◆ What you will do:
The lines to reproduce from the material below are those from the one containing "14. Which comes" through the one containing "- s2q2_132 (line", both included; write them out exactly and add nothing.

◆ Data extract:

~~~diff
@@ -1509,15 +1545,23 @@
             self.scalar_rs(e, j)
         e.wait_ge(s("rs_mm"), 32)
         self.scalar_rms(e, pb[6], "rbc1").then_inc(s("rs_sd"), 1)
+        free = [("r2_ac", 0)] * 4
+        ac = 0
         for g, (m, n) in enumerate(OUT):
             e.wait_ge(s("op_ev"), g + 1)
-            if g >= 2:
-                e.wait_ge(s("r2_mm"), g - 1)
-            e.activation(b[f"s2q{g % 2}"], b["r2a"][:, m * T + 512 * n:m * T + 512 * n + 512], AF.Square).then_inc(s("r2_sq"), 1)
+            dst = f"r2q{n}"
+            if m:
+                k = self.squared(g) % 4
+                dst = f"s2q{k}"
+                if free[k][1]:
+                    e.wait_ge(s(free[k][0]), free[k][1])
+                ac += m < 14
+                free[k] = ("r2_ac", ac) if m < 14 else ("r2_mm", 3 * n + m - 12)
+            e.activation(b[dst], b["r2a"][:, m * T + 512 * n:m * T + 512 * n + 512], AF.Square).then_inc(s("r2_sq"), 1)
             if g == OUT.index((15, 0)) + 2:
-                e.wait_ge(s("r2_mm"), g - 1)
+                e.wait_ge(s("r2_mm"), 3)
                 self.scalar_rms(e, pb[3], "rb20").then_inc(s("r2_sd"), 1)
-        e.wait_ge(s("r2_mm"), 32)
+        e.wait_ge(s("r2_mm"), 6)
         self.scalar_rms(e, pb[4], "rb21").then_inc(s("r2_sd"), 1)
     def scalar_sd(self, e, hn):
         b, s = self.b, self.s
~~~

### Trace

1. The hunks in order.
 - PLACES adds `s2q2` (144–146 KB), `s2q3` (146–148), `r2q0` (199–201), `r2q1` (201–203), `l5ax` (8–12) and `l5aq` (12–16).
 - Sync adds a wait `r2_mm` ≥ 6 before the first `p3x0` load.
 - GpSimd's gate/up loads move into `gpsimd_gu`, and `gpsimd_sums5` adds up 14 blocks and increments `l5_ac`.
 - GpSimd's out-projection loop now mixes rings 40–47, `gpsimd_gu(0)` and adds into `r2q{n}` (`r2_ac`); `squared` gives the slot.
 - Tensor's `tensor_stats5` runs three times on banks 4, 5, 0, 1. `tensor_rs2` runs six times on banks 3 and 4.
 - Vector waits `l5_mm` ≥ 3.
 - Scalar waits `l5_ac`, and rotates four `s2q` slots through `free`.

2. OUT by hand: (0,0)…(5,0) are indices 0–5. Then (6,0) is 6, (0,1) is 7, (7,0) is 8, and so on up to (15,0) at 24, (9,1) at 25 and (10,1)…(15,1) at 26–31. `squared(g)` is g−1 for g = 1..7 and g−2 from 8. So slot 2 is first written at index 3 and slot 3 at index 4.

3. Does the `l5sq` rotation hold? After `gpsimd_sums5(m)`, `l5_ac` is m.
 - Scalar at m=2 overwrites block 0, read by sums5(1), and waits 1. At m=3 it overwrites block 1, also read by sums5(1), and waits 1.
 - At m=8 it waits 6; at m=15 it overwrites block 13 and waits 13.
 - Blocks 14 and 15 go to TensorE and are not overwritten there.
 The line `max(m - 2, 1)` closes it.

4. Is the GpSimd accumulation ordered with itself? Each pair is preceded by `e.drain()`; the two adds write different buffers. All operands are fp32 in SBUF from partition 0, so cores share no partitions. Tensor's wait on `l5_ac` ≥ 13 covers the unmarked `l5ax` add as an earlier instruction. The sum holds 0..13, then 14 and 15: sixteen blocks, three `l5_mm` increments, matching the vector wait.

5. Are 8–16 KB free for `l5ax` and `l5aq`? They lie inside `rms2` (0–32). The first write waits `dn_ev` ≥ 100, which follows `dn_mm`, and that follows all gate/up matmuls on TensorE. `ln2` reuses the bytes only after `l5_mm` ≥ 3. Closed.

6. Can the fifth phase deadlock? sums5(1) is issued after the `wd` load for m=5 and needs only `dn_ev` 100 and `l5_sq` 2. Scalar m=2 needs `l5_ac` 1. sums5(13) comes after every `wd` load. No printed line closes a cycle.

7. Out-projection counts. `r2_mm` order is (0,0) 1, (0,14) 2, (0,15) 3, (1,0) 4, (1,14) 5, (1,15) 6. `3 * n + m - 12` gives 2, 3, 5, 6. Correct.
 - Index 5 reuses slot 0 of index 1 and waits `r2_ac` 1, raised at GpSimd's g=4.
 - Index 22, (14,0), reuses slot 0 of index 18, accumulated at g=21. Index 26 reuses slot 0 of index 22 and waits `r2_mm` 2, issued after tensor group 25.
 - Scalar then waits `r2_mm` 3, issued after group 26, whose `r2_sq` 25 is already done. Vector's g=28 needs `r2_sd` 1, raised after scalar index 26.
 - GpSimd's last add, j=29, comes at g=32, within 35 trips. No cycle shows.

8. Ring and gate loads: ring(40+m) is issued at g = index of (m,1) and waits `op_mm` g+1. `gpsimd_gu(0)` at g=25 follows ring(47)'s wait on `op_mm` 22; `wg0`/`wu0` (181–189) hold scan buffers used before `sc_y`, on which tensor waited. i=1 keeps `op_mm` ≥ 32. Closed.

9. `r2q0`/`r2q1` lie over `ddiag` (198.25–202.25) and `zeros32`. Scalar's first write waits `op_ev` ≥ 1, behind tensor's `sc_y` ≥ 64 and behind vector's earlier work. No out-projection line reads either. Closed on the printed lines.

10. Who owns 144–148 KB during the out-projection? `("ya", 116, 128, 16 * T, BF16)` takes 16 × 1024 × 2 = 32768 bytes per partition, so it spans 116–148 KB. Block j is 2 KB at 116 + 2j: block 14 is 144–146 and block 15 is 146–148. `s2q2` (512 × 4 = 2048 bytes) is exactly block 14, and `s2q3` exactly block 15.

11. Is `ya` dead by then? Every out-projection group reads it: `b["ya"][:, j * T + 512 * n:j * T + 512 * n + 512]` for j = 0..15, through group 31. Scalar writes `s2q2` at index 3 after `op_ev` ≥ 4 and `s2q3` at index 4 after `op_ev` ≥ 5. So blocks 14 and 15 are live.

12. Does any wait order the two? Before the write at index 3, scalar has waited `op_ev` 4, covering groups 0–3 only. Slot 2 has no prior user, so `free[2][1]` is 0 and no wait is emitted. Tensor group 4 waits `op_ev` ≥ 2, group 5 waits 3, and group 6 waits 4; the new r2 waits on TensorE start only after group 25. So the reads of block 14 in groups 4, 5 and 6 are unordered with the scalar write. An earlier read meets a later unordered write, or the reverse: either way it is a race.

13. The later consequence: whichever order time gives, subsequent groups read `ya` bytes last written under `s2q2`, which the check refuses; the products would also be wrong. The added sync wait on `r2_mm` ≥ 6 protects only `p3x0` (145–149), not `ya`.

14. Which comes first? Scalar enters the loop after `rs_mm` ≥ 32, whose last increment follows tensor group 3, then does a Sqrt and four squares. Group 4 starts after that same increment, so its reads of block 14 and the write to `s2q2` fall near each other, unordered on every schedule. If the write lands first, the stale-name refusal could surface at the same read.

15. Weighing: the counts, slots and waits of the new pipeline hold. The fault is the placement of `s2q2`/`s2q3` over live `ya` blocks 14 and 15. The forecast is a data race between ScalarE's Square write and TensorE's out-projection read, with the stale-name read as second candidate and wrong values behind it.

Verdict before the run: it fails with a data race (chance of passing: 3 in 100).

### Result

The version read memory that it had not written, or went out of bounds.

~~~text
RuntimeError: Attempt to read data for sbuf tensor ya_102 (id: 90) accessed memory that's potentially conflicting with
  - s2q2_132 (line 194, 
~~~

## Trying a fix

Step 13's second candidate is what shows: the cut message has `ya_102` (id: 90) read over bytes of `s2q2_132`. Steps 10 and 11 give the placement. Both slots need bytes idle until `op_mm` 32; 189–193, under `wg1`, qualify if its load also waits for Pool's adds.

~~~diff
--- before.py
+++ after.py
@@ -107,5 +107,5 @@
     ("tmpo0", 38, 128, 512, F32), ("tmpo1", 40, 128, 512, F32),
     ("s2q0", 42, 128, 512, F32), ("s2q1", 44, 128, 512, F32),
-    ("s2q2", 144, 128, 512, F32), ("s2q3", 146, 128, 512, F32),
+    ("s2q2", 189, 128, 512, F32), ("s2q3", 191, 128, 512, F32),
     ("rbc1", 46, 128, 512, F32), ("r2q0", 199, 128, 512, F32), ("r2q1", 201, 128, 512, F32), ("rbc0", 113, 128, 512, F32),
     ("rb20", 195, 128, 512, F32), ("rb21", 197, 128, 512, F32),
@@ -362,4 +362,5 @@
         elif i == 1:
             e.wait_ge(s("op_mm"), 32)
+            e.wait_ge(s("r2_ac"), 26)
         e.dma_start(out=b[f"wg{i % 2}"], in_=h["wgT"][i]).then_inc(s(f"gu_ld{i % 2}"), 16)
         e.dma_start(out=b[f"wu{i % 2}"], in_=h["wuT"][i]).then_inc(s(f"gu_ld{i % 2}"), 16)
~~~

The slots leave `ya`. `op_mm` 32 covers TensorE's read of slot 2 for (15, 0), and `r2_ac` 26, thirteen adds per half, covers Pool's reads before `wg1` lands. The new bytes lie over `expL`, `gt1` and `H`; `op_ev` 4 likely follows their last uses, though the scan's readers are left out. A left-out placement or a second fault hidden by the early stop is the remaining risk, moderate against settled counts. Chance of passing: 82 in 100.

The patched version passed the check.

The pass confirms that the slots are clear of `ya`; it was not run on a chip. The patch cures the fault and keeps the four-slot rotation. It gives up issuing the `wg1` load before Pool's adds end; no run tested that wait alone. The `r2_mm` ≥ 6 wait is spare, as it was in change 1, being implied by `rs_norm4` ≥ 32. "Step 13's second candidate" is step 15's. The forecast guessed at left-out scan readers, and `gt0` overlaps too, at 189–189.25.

◆ Answer:
14. Which comes first? Scalar enters the loop after `rs_mm` ≥ 32, whose last increment follows tensor group 3, then does a Sqrt and four squares. Group 4 starts after that same increment, so its reads of block 14 and the write to `s2q2` fall near each other, unordered on every schedule. If the write lands first, the stale-name refusal could surface at the same read.

15. Weighing: the counts, slots and waits of the new pipeline hold. The fault is the placement of `s2q2`/`s2q3` over live `ya` blocks 14 and 15. The forecast is a data race between ScalarE's Square write and TensorE's out-projection read, with the stale-name read as second candidate and wrong values behind it.

Verdict before the run: it fails with a data race (chance of passing: 3 in 100).

### Result

The version read memory that it had not written, or went out of bounds.

~~~text
RuntimeError: Attempt to read data for sbuf tensor ya_102 (id: 90) accessed memory that's potentially conflicting with
  - s2q2_132 (line 194, 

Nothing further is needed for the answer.